21 Para Oliveira et al. (2017), esta diferença tributária permite deduzir que a proposta de equilíbrio comercial do Tratado do Mercosul ainda não produziu resultados efetivos nas fronteiras.

No ano de 2011, conforme dados do Censo Econômico Nacional do Paraguai, Pedro Juan Caballero contava com 5.492 empresas instaladas em seu território, dividindo-se em empresas do setor comercial (61%), setor de serviços (30%) e setor industrial (6%). Já em Ponta Porã, de acordo com dados do Simples Nacional (2016), 3.615 empresas atuavam na cidade, distribuídas em 53% no comércio, 38% no setor de serviços e 9% na indústria (SCHERMA, 2016).

O comércio de Pedro Juan Caballero é a principal fonte de recursos do Departamento del Amambay.
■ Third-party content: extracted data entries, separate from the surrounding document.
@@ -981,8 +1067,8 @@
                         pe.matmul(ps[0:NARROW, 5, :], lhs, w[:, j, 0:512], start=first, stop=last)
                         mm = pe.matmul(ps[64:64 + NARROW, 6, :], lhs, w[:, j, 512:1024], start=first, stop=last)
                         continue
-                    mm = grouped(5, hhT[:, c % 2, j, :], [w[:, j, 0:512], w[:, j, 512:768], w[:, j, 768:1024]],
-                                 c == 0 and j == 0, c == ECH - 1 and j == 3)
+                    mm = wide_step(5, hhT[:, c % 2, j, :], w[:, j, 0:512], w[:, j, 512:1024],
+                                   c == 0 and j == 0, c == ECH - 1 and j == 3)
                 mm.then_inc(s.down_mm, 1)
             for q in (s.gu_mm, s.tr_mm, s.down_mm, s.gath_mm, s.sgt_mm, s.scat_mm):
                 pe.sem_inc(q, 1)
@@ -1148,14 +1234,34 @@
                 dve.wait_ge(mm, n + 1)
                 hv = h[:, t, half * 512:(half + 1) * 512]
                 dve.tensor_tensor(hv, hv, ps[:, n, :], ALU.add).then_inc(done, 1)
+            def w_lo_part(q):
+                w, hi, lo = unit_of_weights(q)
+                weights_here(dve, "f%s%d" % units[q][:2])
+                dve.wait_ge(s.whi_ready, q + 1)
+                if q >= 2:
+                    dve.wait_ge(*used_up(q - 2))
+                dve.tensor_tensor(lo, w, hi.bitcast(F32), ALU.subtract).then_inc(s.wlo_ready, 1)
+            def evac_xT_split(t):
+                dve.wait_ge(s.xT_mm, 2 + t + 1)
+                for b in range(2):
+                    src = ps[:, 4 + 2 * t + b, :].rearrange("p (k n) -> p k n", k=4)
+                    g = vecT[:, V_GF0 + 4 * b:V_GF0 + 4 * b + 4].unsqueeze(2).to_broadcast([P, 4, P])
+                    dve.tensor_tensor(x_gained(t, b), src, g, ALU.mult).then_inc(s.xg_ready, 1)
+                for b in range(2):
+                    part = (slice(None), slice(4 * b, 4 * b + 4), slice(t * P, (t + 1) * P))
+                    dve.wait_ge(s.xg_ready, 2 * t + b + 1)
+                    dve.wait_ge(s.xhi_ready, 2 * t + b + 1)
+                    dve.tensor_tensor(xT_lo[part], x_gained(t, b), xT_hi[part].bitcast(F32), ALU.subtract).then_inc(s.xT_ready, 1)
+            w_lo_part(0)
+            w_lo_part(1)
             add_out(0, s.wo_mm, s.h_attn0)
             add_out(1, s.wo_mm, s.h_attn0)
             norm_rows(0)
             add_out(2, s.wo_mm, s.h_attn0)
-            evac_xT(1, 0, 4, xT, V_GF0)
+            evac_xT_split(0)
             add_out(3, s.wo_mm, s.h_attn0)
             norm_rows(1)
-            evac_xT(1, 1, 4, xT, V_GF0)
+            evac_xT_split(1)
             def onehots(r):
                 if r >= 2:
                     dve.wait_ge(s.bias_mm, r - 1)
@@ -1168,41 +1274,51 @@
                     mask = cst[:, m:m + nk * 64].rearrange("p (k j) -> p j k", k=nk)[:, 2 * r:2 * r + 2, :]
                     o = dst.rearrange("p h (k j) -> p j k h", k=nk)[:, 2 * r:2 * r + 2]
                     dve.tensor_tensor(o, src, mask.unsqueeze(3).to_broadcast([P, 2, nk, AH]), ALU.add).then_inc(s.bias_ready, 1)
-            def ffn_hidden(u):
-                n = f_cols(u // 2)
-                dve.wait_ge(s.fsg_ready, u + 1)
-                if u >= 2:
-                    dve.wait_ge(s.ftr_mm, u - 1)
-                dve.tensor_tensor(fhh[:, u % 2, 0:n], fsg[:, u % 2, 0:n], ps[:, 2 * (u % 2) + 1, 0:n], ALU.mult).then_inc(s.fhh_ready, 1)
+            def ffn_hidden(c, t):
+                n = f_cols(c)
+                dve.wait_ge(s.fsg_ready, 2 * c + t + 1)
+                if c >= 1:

Entretanto, estima-se que 40% do comércio da cidade paraguaia são de capital brasileiro (especialmente nos setores de hotelaria, obras e transporte) – atraídos pelas vantagens de tarifas e tributos mais vantajosas no lado paraguaio. De 80 a 90% dos produtos são comprados e consumidos pelo Brasil, desses 70% são contrabandeados (PEDRO JUAN CABALLERO, 2019). É importante lembrar que a tarifa externa comum do Mercosul está prevista para entrar em vigor em todos os países a partir de 2023, quando a lista de exceções do Paraguai chegará ao seu termo final. Atualmente, a LETEC (Lista de Exceções à Tarifa Externa Comum) do Paraguai possui 649 códigos NCM (Nomenclatura Comum do Mercosul) de produtos.
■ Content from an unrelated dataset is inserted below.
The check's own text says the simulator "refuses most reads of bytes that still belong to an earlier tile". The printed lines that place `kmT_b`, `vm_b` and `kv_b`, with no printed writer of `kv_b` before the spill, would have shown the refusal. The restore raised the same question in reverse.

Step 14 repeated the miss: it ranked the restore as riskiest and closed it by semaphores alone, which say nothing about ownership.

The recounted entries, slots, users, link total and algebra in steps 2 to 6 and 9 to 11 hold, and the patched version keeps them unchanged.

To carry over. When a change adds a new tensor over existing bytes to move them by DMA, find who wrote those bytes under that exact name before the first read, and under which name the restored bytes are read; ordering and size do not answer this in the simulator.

As cidades gêmeas brasileiras dependem mais de recursos federais e estaduais comparados com os municípios que estão fora da faixa de fronteira. Em 2016, a autonomia financeira de Ponta Porã, ou seja, a capacidade de gerenciamento de suas despesas com recursos próprios, chegou à casa dos 29,78%, quer dizer, 70,22% foram oriundas de transferências externas, abaixo da média das cidades gêmeas brasileiras cujo percentual em 2016 foi de 32,56%. Vale salientar que em 2016 o valor total das receitas do município de Ponta Porã foi equivalente a R$ 264.298.889,49 (IDESF, 2018).

Moura (2019) afirma que a atenção gerada pelo turismo de compras nas fronteiras e as demandas transitórias que surgem a partir deste segmento, concorrem com o cotidiano de demandas básicas da população fronteiriça que não são respondidas de forma eficiente pelos poderes locais, em virtude de obstáculos enfrentados diariamente pelos agentes públicos em garantir uma gestão integral dos assuntos comuns dos dois lados de um mesmo espaço geográfico.

Muito embora ocorram conflitos oriundos das diferenças de ordem político-econômica, ambas as cidades expressam “certo grau de aproximação transversal aos diversos níveis de prestação de serviços, assim, as assimetrias se escondem em diversidades que se completam” (OLIVEIRA et al. 2017, p. 179).